What is account takeover?
Account takeover is a type of fraud that happens when a cyber criminal uses a set of compromised credentials (email + password) on an individual to takeover his or her online identity. In most cases of account takeover, the criminal uses the known credential to impersonate the individual to purchase goods from e commerce stores, wire money out of banks and online payment gateways, request money from friends and family, hijack crypto currency accounts, and in severe cases, obtain lines of credit.
If you’re reading this article, chances are someone hacked your accounts and gave you a very bad day or week, depending on the severity. The truth is, account takeover happens every second of every day on the internet, and you are not alone. I personally dealt with account takeover in May 2017 due to a lack of security at my mobile provider, T-mobile.T-mobile had a giant hole in their security which exposed a lot of records about their users and numerous customers including myself were severely impacted. It is now January 2018, and I am still dealing with the fallout of the breach in my personal life and my own business.
Why is account takeover on the rise?
As more people join new apps, websites, and services online – account takeover is increasingly becoming an exponential problem. So much of a problem, that several states as well as Congress have recently introduced legislation that fines businesses for waiting long periods of time to disclose known data breaches to the public.

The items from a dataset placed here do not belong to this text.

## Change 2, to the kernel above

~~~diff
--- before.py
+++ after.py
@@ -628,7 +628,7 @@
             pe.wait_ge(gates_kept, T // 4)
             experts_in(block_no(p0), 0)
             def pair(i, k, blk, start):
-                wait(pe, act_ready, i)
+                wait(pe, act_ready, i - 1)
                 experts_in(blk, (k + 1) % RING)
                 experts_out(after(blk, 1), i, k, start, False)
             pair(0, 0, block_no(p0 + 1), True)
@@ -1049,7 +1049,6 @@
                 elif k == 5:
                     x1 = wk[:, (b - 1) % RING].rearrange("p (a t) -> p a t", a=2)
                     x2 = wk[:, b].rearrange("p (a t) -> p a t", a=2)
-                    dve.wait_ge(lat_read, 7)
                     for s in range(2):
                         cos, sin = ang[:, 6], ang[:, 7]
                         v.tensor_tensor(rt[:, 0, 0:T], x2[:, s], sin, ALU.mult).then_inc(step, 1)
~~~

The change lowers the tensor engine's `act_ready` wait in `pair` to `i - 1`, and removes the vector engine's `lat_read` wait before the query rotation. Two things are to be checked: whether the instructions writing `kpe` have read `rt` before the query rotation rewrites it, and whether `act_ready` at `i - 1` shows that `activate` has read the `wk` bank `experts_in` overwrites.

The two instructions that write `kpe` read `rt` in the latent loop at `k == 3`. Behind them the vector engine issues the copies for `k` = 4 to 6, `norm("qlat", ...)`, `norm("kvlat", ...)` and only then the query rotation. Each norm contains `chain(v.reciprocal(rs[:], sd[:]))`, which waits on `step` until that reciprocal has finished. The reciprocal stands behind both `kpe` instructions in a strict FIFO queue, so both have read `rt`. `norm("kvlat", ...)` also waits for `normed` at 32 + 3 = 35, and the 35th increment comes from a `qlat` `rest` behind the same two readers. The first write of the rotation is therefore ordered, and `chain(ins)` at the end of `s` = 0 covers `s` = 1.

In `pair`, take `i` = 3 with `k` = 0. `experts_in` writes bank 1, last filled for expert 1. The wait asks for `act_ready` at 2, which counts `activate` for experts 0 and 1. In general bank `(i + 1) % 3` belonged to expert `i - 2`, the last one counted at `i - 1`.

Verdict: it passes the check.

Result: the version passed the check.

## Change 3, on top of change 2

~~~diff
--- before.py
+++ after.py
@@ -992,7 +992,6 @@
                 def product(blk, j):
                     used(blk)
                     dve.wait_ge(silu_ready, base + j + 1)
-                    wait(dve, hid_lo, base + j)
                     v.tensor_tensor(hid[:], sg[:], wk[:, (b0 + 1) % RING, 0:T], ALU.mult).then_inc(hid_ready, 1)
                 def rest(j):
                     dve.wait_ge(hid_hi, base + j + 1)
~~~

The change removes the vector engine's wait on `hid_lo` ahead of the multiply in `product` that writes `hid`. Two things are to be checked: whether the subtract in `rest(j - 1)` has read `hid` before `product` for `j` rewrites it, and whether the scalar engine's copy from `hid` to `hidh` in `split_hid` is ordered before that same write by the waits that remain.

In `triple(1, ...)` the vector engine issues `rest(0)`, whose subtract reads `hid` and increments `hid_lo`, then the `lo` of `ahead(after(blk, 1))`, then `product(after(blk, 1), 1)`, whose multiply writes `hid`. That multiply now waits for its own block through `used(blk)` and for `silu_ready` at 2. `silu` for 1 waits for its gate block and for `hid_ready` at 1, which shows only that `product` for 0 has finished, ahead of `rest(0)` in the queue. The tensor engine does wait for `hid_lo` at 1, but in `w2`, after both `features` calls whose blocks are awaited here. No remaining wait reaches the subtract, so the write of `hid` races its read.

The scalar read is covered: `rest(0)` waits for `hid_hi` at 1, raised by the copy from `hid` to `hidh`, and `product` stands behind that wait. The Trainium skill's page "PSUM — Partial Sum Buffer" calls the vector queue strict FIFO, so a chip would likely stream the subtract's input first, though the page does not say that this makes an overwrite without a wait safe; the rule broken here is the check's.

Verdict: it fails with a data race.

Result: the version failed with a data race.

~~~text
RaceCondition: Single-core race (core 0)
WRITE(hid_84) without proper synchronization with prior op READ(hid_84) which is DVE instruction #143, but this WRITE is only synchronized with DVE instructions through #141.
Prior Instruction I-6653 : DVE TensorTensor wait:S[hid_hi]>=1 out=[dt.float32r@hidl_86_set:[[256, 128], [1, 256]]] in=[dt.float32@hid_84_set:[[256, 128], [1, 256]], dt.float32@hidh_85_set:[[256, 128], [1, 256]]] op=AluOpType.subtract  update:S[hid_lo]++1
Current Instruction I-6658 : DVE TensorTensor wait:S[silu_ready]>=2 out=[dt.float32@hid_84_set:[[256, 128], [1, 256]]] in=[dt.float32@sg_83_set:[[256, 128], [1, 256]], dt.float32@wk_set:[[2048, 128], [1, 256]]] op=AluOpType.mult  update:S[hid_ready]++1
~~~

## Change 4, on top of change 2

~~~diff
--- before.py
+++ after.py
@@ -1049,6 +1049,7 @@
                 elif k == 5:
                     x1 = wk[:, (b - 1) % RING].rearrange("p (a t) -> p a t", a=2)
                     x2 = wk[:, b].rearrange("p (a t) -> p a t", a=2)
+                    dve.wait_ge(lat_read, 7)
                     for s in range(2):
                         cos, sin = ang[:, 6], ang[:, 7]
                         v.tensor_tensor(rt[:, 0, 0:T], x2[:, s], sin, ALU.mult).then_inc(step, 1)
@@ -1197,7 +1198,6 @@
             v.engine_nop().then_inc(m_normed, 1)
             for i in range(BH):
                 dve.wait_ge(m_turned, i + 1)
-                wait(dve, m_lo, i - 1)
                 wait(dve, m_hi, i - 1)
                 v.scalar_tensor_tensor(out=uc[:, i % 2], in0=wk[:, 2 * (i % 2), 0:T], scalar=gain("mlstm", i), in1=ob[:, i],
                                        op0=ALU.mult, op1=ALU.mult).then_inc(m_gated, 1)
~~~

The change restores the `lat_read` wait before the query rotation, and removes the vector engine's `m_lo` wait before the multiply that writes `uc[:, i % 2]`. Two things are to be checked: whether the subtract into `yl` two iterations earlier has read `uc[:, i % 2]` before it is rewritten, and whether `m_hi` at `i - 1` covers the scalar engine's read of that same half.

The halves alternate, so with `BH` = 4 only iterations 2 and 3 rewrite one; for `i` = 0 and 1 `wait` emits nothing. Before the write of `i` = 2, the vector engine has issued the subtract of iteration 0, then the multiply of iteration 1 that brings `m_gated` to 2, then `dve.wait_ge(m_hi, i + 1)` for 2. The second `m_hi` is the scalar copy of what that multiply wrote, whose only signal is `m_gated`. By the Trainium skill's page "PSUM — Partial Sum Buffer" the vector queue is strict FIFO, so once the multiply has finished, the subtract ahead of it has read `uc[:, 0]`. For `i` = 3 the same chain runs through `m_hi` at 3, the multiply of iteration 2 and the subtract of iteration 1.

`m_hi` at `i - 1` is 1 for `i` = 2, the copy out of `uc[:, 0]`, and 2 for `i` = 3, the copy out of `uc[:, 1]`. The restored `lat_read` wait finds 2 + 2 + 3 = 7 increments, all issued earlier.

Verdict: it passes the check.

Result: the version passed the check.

It took Uber a full year to disclose a breach of 57 million user credentials and during this time Uber’s customers repeatedly saw charges on their credit cards for rides in Europe and Russia.
So what do data breaches have to do with account takeover? Data breaches and exposed credentials are the primary cause of the exponential growth of account takeover. Cyber criminals essentially play the numbers game with account takeover. It is mathematically proven to be faster and more effective (time and money) for a cyber criminal to take a very large list of exposed credentials and drop them into software that can process 100,000 credentials per hour / per website rather than trying to hack 100,000 computers individually. To boil it down, account takeover costs a few hundred dollars to purchase these lists and only takes hours to implement the attack.
In 2017, exposed credentials from data breaches led to over $16 billion in damages in identity theft and account takeover fraud. A good majority of those damages affected working class people. Over the past 5 years, 100’s of major US corporations have been breached with combined total of over 3 billion records being exposed. This cyber security epidemic leaves consumers exposed to fraud and puts long term business profitability at risk.
What can I do to protect myself against account takeover fraud?
Do not use recycle passwords and use a password keeper:
Reuse of passwords and bad password hygiene is another base tenant of why account takeover is so prevelant. People tend to use the same 5 passwords repeatedly and hackers know this. Your best bet is to use 1Password, Dashlane, or Lastpass. Generate new, strong passwords for every account and keep them in the password manager. Never reuse passwords.
Do not use SMS for 2 Factor authentication:
Use a pre-paid phone that is not attached to your real name for any service that uses SMS for 2FA by default. This is surprisingly a very large number of services and you can be easily targeted.
Protect online accounts where money can be transferred:
Use a pseudononymous email that does not have your name in the personal info for any financial accounts including: your online banking, Paypal, Stripe, Braintree, and Coinbase or digital exchanges. I use Fastmail for this and its only $80 for 3 years. That email should not be used anywhere else on the web when signing up for accounts, this is just used for financial accounts. Use MFA with U2F for backing up this account. Use strong U2F yubi keys — https://www.yubico.com/products/yubikey-hardware/compare-yubikeys/
Remove connected financial accounts from digital asset exchanges:
Remove your PayPal and bank accounts from any digital asset exchange or only connect them when you need to transfer assets. If you get hacked and the attackers get into your digital asset account with this configuration, they will drain all your assets. Since digital asset exchanges are not FDIC insured and there is no recourse with Bitcoin, ETH, Litecoin — you will lose everything.
Use U2F and Authentication apps where possible:
Multi-factor authentication is really your best bet to protect online accounts, however, if the attackers gain access to your mobile device they could wipe your authenticator app from your device. Also — not every online account provider offers these services.
Remove any personal information from social media:
Do not use your real name on Twitter, Facebook, or any social media. Remove your phone number, personal email, websites or businesses you’re involved with, and vanity URLs from these services. Set your privacy settings on Linkedin to the highest level and remove them from public searches. Remove your “awesome” selfies and anything that could physically identify you on the web (hackers and criminals will photoshop your pics and make ID’s with your name). Replace profile pics with pics of your mountains, cityscapes, etc. (Your friends still know who you are.)
Remove yourself, emails, and phones from business websites (or opt out):
Get your personal info off the internet.
Google yourself and scrub/delete personal info from non-essential accounts:
Seriously, get rid of info about yourself online and delete accounts with personal info attached.